Investment return is another key economic difference between nuclear and renewables. High wholesale prices are locked in for a couple of decades to recoup construction costs, but once the mortgages are paid off generators can sell their power cheaply. But while nuclear plants rated to last sixty years or more will inhabit that low-cost regime for many decades, wind and solar generators will wear out more quickly, in twenty to thirty years. Indeed, none of the wind turbines and photovoltaic panels installed to meet 2020 targets will be around to help meet 2050 targets. That makes nuclear a much better investment for China.

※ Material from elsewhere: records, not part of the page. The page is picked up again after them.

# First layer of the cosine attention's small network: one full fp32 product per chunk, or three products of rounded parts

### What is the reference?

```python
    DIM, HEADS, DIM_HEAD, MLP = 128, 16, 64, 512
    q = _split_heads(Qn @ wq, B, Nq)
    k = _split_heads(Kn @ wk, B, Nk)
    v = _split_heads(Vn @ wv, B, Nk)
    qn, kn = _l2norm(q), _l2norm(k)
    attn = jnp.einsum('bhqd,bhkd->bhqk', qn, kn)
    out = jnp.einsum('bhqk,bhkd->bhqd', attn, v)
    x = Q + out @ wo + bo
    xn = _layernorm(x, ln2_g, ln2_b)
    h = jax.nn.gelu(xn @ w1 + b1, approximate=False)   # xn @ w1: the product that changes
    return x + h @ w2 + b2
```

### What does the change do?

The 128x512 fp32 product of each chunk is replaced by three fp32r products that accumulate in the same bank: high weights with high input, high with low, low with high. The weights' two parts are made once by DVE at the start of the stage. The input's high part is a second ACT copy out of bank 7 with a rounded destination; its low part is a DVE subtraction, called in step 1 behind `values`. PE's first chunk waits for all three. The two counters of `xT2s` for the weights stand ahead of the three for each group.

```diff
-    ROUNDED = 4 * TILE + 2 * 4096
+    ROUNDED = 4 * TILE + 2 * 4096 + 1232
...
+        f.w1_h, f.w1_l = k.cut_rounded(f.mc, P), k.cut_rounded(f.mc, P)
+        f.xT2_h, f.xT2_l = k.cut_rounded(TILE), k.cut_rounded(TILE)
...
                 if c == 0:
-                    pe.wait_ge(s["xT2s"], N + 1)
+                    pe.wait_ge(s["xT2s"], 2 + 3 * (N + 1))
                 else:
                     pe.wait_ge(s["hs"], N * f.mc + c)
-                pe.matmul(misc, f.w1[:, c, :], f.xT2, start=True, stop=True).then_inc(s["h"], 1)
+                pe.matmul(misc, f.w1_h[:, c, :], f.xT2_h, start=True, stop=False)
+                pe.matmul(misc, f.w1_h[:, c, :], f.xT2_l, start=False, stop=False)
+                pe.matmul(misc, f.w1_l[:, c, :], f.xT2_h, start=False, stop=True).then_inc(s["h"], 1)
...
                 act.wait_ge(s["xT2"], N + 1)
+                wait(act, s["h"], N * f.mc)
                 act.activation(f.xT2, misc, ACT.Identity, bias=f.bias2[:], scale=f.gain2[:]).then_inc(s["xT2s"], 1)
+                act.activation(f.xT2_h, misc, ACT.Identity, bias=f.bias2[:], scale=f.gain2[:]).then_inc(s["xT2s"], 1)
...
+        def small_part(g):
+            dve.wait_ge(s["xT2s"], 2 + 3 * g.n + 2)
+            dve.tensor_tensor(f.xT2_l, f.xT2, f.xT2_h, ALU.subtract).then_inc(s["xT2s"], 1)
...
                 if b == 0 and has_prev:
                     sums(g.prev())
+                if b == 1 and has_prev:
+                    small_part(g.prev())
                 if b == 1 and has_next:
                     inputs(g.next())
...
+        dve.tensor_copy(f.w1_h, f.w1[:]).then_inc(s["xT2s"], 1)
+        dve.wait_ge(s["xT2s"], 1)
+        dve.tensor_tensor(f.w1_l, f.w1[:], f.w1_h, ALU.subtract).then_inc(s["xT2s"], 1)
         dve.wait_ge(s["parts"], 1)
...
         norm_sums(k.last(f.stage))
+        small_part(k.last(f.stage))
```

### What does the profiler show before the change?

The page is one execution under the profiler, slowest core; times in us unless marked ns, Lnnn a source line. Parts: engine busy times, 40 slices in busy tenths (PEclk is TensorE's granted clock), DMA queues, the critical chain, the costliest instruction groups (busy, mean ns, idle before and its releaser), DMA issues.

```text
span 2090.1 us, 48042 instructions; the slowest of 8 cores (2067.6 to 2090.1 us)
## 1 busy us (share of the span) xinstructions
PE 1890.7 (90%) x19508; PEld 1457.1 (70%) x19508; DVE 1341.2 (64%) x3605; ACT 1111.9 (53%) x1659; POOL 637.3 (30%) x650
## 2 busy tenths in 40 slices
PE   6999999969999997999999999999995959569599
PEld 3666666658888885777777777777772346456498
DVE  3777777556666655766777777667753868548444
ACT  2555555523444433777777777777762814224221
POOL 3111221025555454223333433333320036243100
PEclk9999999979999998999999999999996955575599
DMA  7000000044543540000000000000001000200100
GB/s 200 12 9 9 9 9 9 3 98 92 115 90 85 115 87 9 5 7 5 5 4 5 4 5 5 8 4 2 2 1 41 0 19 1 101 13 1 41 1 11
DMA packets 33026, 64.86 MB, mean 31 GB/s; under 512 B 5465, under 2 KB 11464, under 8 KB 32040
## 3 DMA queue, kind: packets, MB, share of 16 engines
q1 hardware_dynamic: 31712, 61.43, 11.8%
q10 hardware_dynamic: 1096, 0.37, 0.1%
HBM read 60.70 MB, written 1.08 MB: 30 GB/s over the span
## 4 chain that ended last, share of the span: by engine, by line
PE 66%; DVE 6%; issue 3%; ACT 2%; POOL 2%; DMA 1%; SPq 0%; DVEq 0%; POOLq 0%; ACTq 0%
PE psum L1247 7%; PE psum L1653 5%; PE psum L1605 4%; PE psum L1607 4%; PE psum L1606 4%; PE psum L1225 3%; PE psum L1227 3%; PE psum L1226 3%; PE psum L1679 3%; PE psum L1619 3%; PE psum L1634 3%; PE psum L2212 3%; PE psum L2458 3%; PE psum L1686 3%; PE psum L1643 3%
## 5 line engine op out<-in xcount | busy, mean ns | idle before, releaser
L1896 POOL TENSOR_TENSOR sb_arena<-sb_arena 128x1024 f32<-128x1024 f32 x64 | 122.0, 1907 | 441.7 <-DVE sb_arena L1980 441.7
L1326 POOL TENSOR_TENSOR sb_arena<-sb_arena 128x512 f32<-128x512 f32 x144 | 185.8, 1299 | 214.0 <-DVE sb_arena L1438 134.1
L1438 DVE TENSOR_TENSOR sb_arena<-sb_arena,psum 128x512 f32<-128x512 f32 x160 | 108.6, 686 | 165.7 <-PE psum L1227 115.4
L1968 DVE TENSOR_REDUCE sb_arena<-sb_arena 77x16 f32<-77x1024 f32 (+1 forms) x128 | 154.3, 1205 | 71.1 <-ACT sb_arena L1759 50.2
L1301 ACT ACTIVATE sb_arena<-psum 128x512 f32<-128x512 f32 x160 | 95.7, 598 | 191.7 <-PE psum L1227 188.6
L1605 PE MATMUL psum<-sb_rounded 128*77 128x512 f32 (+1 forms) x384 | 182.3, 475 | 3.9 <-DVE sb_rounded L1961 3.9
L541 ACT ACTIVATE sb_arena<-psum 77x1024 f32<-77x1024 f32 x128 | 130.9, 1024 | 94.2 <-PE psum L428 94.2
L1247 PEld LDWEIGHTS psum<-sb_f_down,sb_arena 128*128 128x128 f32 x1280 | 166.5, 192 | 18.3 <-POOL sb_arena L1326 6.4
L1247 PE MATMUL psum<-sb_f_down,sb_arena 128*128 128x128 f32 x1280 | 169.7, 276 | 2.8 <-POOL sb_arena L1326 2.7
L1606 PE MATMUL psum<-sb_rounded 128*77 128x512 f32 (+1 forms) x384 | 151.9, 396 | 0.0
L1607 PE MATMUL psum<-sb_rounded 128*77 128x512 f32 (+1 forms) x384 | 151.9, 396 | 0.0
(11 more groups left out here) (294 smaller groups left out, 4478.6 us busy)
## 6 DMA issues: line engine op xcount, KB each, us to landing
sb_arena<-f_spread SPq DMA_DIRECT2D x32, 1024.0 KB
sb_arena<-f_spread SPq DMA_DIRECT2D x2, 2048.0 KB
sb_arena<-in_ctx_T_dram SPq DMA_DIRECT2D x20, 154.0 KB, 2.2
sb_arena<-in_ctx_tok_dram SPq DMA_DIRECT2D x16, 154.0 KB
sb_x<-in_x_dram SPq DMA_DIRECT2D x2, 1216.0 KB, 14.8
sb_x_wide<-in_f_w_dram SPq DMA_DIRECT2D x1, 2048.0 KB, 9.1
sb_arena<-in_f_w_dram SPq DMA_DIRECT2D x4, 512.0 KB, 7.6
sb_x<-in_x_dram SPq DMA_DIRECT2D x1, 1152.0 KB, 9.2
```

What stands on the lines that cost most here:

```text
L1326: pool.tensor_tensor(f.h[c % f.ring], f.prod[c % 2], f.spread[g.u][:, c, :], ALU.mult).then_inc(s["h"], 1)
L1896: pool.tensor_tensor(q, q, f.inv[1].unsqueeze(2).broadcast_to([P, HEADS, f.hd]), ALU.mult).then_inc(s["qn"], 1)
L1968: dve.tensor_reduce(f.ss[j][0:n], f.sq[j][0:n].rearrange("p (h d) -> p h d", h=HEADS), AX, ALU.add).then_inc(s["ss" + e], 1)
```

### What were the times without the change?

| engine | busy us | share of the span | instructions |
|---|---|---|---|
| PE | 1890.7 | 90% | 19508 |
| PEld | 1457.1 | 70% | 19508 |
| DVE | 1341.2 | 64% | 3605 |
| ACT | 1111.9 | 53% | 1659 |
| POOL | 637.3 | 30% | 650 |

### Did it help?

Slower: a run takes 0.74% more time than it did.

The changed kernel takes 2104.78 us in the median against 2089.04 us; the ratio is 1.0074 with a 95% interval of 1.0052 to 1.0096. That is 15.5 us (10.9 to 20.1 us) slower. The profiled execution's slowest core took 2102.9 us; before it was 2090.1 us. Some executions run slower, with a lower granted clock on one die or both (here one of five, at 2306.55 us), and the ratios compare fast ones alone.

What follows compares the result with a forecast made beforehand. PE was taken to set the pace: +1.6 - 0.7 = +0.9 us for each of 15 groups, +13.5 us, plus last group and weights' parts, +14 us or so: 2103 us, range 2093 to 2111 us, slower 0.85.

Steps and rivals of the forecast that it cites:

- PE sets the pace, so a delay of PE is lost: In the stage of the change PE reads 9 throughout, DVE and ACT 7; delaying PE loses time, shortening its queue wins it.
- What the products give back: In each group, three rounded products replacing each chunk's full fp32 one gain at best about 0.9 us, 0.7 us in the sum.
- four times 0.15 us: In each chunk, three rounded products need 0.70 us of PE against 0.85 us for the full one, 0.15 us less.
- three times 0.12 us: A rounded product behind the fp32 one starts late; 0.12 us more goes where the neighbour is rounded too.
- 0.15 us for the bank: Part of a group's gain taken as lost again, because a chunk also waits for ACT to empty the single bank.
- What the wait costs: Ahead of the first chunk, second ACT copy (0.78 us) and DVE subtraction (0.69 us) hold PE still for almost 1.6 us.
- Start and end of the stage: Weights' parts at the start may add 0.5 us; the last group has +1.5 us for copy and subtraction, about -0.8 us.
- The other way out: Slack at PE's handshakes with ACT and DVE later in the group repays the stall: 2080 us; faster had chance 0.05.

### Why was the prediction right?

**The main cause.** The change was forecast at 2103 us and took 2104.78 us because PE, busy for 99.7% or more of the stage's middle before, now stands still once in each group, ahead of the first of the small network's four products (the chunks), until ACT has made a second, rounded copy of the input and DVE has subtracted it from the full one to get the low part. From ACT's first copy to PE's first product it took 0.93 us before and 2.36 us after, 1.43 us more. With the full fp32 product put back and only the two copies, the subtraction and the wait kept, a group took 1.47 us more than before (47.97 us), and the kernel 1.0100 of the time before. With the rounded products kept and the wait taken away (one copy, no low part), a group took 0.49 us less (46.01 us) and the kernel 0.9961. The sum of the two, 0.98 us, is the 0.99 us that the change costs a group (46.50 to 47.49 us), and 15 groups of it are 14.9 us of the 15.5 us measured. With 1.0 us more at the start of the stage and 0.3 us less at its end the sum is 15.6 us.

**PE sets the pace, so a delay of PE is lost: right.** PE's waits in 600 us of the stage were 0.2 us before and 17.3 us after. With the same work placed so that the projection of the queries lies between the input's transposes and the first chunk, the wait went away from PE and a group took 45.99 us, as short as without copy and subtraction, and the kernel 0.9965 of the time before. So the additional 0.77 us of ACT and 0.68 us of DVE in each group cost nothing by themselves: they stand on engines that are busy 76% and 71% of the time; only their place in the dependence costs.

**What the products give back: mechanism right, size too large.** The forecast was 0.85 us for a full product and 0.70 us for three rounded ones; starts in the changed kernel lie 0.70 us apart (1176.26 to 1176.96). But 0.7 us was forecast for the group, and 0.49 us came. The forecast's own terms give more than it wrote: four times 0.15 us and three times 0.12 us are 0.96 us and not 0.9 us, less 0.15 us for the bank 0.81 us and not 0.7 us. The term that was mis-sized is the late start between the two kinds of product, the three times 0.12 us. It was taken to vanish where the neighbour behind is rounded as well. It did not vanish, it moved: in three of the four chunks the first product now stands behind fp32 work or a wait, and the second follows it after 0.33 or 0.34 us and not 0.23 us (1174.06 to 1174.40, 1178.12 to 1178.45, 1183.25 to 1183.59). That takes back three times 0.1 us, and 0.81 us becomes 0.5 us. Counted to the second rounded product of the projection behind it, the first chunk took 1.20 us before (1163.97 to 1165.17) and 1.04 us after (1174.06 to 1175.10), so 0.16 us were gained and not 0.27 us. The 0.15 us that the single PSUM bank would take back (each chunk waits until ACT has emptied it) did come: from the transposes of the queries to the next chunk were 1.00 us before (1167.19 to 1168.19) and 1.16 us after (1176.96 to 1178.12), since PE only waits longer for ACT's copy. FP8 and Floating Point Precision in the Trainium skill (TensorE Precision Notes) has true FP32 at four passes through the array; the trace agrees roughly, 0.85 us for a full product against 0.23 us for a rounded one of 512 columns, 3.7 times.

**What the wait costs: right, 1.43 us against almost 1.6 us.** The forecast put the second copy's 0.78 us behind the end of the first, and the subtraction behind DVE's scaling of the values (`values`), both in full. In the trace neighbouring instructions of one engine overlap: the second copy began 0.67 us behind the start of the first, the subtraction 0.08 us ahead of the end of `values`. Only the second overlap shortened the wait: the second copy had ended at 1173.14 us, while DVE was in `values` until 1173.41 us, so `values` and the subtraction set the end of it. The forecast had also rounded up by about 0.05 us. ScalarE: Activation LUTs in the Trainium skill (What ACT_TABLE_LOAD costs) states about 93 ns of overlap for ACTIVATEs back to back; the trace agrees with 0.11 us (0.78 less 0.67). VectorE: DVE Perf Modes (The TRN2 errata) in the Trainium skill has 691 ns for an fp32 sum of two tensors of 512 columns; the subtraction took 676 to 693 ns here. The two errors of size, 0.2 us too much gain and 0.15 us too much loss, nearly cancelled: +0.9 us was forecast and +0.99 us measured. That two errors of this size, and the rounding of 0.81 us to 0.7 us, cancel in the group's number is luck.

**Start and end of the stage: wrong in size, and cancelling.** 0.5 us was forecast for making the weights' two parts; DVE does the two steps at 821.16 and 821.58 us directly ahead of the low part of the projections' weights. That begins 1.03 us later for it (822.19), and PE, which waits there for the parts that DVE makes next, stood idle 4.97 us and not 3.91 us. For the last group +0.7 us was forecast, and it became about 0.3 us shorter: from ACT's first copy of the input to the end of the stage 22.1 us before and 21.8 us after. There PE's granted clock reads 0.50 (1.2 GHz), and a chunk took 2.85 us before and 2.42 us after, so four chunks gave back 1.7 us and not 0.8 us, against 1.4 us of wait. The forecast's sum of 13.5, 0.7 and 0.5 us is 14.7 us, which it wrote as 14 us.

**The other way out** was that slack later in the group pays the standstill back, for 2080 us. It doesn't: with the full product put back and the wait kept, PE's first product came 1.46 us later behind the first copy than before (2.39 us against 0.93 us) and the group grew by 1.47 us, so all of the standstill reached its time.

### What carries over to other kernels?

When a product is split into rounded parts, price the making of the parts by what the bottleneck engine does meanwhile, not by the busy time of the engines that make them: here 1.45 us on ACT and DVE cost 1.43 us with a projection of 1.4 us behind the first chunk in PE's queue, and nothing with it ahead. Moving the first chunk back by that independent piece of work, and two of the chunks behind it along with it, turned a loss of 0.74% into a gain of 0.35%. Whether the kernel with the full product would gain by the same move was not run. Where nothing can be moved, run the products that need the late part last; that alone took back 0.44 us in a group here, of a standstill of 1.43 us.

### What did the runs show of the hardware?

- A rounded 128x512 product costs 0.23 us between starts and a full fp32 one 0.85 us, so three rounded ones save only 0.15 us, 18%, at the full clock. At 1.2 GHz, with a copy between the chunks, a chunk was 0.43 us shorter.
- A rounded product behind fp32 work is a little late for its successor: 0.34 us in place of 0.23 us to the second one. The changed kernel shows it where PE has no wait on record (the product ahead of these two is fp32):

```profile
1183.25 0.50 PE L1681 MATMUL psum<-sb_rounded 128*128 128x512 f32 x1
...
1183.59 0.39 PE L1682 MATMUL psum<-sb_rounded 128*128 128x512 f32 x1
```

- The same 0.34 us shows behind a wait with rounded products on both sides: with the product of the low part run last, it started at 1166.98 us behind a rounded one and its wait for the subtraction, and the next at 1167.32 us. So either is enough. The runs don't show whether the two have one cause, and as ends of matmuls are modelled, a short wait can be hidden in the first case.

Hydroelectric power is still the 800-pound gorilla of Chinese renewables, set to grow to 430 GW by 2020. It’s slightly cheaper than nuclear and fairly reliable on a seasonal basis despite 40 percent capacity factors. But it has large social and environmental drawbacks—the Three Gorges dam displaced 1.5 million people and flooded hundreds of square kilometers—and geographical limitations that inhibit its implementation.
So if China’s energy supply is to be comprehensively decarbonized, the burden will fall to wind, solar, and nuclear. Government plans will ultimately determine which technology takes the lead, but nuclear’s cost, convenience, and reliability advantages make it a strong contender. Those advantages may increase as China develops its own versions of Western Generation-III reactors.
The Chinese have avoided the delays and cost overruns that plague Western nuclear projects; economies of scale from mass deployment may further drive down costs, making it even harder for renewables to compete. And China is avidly pursuing advanced Generation IV technologies—pebble-bed reactors, fast breeder reactors, thorium reactors—that may yield safety and cost breakthroughs.
Safety concerns are, of course, a persistent concern: the Chinese nuclear rollout slowed markedly after the Fukushima accident, and some proposed nuclear installations have drawn public protest. But deepening environmental crises may change Chinese perspectives on nuclear risks. China’s coal-burning power plants are a primary contributor to its famously lethal air pollution, which kills tens of thousands of people every year, a toll far worse than that from any nuclear accident. Judging by its current performance, nuclear power can replace coal faster and more cheaply than wind and solar can—and that could make nuclear the safest option of all.